• _EXERCISE BRIEF_
Only the stretch of the listing below that runs from the line with "power(n + 3)" through the line with "dve.wait_ge(v_in_psum, m + 1)" is to be printed, exactly and with both ends.

• _DATA FOR THIS TASK_
========================================
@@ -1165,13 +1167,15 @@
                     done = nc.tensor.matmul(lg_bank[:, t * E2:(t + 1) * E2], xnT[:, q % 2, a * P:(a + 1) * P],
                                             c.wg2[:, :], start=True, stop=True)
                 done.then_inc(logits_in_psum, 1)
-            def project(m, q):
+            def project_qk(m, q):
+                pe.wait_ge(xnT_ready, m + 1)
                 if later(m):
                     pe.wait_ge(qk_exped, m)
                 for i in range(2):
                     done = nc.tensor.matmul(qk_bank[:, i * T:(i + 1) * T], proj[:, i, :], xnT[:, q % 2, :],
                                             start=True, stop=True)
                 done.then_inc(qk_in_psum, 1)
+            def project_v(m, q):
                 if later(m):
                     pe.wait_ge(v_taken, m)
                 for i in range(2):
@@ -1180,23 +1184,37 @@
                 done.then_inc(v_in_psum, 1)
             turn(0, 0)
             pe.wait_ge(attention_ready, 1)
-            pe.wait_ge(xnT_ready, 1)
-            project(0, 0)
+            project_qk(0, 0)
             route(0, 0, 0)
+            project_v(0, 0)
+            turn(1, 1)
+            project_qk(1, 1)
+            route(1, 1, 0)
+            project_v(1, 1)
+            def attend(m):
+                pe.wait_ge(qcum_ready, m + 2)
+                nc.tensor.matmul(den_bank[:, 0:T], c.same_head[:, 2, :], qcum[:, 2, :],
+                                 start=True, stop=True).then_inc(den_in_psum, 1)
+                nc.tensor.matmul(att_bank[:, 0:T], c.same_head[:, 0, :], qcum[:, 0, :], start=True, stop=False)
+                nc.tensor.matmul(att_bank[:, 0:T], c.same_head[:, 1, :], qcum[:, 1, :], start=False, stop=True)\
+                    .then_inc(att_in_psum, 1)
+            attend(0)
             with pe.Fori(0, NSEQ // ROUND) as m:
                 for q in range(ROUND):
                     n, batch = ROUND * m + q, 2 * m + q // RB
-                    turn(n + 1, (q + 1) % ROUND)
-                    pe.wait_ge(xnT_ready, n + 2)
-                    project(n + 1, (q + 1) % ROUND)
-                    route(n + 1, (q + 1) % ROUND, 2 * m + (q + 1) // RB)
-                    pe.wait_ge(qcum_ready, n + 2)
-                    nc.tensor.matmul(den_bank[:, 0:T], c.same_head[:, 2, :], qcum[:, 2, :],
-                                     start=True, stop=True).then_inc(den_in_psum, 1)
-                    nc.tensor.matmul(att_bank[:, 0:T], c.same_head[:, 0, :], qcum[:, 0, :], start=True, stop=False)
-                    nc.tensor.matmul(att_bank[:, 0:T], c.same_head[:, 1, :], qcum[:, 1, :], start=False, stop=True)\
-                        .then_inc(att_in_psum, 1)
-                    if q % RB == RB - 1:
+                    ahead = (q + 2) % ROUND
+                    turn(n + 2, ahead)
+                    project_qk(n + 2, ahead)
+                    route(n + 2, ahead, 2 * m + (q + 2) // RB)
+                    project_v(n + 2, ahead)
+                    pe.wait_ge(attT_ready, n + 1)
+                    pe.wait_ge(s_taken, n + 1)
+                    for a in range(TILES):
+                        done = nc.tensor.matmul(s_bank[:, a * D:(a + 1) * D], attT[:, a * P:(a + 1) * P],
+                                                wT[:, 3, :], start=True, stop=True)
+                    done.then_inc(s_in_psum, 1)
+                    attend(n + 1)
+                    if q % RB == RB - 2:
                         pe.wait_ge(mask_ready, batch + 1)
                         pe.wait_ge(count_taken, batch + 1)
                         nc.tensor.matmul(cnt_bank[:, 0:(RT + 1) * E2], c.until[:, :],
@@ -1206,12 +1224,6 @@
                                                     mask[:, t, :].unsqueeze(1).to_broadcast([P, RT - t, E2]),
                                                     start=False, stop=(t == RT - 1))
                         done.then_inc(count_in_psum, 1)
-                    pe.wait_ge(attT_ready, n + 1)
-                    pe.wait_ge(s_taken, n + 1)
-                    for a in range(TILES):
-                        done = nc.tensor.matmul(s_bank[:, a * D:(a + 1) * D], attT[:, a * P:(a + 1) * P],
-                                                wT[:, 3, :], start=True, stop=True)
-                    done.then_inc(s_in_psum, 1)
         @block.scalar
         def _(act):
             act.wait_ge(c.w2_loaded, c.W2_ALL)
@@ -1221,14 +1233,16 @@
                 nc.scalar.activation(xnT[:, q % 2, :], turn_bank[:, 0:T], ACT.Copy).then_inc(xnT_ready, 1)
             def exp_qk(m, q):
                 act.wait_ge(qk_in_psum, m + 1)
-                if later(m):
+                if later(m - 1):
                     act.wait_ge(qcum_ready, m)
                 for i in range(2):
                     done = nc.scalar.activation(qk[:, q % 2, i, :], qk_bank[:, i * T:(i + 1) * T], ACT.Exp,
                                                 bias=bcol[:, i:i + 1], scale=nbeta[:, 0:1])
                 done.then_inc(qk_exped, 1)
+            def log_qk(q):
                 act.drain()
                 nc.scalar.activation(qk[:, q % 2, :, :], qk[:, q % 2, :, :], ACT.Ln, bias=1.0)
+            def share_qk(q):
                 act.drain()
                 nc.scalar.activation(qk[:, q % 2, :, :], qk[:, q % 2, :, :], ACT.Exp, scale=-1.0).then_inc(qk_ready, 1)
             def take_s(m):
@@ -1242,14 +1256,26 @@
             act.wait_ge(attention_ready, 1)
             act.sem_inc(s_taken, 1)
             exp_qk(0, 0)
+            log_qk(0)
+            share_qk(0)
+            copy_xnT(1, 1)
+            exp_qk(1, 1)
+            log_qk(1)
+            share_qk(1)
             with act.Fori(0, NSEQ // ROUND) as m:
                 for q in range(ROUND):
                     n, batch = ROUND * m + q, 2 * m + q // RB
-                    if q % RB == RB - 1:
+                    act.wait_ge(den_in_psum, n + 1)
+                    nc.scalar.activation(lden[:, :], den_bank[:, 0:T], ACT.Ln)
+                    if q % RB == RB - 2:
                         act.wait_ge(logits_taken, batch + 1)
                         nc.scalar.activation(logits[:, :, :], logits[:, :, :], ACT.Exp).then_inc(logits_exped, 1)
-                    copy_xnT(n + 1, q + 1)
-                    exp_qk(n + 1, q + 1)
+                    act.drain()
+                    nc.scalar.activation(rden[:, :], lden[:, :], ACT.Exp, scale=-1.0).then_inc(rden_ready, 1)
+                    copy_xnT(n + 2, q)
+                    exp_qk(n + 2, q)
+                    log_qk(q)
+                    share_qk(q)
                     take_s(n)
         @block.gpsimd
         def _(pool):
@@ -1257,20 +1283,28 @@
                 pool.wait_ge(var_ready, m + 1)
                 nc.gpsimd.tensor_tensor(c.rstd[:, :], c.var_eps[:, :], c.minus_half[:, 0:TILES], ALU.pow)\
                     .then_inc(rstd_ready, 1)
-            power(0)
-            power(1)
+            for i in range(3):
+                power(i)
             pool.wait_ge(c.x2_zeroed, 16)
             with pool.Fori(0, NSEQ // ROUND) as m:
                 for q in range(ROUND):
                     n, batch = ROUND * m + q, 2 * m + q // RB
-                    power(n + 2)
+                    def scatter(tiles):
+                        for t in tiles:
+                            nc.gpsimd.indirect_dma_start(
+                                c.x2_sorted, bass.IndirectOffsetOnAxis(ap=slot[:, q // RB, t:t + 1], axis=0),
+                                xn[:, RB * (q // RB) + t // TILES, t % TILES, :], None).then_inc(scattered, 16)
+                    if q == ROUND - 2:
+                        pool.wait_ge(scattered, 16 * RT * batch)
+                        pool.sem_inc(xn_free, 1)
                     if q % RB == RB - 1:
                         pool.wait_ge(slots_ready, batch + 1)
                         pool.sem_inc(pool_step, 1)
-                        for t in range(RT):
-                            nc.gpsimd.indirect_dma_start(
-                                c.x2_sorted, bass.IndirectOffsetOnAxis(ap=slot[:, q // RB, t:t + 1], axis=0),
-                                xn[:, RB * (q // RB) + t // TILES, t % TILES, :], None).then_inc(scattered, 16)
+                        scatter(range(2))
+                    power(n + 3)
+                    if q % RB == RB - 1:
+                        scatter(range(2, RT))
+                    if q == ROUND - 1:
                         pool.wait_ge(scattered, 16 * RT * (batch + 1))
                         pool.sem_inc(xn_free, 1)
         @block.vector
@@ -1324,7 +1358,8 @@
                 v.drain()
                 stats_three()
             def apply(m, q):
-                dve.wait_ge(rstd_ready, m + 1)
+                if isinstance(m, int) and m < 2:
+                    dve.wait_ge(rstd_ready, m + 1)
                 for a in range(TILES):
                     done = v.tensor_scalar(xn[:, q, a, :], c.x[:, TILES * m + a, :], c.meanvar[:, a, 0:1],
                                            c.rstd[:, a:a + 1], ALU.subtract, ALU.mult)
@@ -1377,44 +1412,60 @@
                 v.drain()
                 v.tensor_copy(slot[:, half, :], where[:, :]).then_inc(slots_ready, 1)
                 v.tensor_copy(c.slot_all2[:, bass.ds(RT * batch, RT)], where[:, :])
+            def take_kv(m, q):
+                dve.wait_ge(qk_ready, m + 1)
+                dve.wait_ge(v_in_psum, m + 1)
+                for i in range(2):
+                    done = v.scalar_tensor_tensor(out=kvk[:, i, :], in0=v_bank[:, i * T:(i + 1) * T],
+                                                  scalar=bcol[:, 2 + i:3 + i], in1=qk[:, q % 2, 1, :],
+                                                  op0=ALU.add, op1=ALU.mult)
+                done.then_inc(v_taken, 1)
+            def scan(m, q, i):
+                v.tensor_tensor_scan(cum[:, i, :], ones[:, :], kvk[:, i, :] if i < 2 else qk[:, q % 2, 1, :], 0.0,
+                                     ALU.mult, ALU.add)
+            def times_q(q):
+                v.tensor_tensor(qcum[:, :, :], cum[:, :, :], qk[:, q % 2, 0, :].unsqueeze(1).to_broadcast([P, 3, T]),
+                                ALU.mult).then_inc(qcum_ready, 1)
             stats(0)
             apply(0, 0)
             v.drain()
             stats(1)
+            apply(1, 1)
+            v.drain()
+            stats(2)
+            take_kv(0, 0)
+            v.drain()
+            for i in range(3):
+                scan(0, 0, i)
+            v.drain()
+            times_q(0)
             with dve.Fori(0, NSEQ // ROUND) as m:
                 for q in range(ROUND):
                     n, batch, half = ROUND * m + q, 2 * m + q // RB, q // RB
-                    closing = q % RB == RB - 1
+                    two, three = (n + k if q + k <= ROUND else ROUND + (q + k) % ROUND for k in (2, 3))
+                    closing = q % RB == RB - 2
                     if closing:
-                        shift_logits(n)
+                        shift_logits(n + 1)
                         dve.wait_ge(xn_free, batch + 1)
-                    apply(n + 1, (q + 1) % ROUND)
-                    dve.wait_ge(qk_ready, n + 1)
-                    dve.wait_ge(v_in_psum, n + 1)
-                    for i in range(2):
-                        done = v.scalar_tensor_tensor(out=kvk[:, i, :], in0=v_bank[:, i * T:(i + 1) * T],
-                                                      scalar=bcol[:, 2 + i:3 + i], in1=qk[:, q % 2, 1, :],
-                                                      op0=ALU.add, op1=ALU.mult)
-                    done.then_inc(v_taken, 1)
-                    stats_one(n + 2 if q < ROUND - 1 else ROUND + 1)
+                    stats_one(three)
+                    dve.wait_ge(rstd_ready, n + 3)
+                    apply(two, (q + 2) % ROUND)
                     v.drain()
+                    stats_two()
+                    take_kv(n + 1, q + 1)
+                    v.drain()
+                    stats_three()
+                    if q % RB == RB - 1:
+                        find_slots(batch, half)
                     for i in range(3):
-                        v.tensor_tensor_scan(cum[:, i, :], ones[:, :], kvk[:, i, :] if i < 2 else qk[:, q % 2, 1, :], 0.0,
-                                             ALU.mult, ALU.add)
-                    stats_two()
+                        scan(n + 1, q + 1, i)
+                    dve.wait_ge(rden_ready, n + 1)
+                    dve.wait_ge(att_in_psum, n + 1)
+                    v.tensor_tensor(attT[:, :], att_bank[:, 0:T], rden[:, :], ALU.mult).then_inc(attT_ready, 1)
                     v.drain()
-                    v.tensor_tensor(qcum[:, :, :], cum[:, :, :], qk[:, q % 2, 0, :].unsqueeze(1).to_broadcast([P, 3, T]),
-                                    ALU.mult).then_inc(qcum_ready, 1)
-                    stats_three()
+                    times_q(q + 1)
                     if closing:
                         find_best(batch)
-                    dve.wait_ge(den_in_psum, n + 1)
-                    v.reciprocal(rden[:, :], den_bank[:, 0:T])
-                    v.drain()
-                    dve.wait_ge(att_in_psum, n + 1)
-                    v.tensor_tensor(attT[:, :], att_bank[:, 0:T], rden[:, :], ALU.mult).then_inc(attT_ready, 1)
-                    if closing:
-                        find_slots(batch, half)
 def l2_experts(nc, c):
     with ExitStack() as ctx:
========================================
• _EXERCISE SOLUTION_
+                    power(n + 3)
+                    if q % RB == RB - 1:
+                        scatter(range(2, RT))
+                    if q == ROUND - 1:
                         pool.wait_ge(scattered, 16 * RT * (batch + 1))
                         pool.sem_inc(xn_free, 1)
         @block.vector
@@ -1324,7 +1358,8 @@
                 v.drain()
                 stats_three()
             def apply(m, q):
-                dve.wait_ge(rstd_ready, m + 1)
+                if isinstance(m, int) and m < 2:
+                    dve.wait_ge(rstd_ready, m + 1)
                 for a in range(TILES):
                     done = v.tensor_scalar(xn[:, q, a, :], c.x[:, TILES * m + a, :], c.meanvar[:, a, 0:1],
                                            c.rstd[:, a:a + 1], ALU.subtract, ALU.mult)
@@ -1377,44 +1412,60 @@
                 v.drain()
                 v.tensor_copy(slot[:, half, :], where[:, :]).then_inc(slots_ready, 1)
                 v.tensor_copy(c.slot_all2[:, bass.ds(RT * batch, RT)], where[:, :])
+            def take_kv(m, q):
+                dve.wait_ge(qk_ready, m + 1)
+                dve.wait_ge(v_in_psum, m + 1)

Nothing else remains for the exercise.